Retailers and other services often use “customer lifetime value” scores to try to predict how much money individual clients might spend over time. Universities use “retention” scores to identify students at risk of dropping out.
Voter scores work similarly. They are intended to predict the likelihood that an individual agrees or disagrees with a particular party or political stance, like a belief in gun control. They are also used to predict a person’s likelihood of voting.
Ad tech firms often use the scores to help political campaigns narrowly target audiences on streaming video services, podcasts, websites and apps. Candidates, political party committees and advocacy groups also use the scores to help create lists of specific voters to call, text or canvas in person.
But researchers and privacy experts say that the scores are speculative and invasive, and that they could cause harm if they leaked to hackers or employers.
The process can involve classifying more than 150 million voters— using ratings like “gay marriage” scores or “non-Christian” scores— on personal beliefs they might have assumed were private. The scoring systems can also enable campaigns to quietly aim different, and perhaps contradictory, messages at different voters with little public accountability or oversight.
…To calculate the scores, voter-profiling firms typically use commercially available dossiers thick with data on the election participation, demographics and consumer habits of millions of adults in the United States.
The files contain public information, obtained from state voter registration databases, like a person’s name, date of birth and address, as well as the election years in which the person has voted. They may also include a phone number, political party registration and race or ethnicity.
The voters profiles are often enhanced with commercially available details on consumers like: net worth, education level, occupation, home value, number of children in one’s household, gun ownership, pet ownership, political donations and hobbies or habits such as cooking, woodworking, gambling or smoking. Such details can be purchased from data aggregators that acquire information from customers’ loyalty-card records and other sources.

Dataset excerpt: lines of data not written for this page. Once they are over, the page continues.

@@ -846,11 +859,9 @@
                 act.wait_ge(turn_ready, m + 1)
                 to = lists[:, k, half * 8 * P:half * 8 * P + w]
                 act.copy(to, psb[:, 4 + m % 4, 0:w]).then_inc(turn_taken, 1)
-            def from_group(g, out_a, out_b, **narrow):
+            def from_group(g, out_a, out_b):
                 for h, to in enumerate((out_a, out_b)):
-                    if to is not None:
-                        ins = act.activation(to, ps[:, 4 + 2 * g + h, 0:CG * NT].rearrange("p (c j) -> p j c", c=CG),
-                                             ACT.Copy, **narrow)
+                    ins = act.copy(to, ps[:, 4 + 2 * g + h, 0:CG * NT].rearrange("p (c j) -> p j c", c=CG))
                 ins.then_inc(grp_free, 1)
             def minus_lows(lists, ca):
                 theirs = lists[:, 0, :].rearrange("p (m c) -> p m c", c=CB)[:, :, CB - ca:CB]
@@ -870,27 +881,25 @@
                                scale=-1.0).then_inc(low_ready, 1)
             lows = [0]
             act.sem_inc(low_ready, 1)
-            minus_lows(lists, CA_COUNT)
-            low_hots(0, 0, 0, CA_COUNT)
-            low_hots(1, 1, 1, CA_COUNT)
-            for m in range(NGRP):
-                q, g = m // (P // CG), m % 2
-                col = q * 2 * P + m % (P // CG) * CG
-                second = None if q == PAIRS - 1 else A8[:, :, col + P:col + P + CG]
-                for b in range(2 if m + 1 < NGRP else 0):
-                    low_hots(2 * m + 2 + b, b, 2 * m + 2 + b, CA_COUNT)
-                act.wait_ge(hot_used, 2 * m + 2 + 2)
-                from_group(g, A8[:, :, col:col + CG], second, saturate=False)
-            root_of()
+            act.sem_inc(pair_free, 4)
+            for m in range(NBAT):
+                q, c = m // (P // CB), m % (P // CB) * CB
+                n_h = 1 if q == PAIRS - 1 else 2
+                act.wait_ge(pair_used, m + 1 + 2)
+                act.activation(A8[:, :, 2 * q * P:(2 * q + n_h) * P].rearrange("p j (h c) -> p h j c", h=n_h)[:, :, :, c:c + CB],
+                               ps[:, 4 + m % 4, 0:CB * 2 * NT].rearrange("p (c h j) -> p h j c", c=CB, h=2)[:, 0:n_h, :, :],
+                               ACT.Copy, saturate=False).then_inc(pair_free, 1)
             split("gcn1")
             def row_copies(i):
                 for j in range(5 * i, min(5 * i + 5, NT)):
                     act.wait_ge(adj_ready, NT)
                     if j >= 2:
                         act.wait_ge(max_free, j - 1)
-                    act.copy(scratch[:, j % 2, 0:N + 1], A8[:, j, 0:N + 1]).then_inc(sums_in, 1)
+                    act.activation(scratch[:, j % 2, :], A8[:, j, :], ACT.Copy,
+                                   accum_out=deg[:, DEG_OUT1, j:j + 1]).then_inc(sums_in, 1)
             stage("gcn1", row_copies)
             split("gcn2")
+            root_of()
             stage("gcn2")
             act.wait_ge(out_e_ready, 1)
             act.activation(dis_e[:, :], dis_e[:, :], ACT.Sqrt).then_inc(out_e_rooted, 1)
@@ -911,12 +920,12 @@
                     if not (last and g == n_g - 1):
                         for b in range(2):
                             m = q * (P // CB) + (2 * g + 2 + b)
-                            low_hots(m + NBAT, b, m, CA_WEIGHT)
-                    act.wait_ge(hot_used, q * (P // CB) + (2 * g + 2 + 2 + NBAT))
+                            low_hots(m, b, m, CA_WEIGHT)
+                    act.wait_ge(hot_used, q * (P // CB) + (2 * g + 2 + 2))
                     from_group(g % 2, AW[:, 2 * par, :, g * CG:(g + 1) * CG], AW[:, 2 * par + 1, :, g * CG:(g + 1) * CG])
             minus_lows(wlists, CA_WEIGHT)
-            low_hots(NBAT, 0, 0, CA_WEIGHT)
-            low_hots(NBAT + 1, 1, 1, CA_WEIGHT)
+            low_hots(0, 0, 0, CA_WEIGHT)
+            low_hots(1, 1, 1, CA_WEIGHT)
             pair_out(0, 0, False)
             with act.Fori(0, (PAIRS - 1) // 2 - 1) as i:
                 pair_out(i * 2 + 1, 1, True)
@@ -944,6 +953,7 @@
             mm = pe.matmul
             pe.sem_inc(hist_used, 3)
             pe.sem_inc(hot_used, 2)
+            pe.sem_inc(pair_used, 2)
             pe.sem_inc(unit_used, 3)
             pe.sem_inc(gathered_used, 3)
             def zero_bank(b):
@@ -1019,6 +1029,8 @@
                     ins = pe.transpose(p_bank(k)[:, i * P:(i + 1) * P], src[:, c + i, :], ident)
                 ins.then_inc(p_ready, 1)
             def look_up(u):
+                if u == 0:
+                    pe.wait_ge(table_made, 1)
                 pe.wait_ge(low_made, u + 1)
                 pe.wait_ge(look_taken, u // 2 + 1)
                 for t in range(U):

Next, profiling firms survey a representative sample of voters, scoring respondents according to their stances on issues like marijuana legalization. Firms then use machine learning to identity common characteristics across the dossiers— like low-income households, say, or a preference for low-fat foods— that correlate with voters’ stances.
The characteristics enable profiling firms to find “look-alike” voters in their files. Then they often calculate scores on issues like climate change for all the voters in their files.
…[W]hen Cambridge Analytica— a voter-profiling firm that covertly data-mined and scored millions of Facebook users— became front-page news, many national political campaigns were already using voter scores. Now, even local candidates use them.
This spring, the Government Accountability Office issued a report warning that the practice of consumer scoring lacked transparency and could cause harm. Although the report did not specifically examine voter scores, it urged Congress to consider enacting consumer protections around scoring.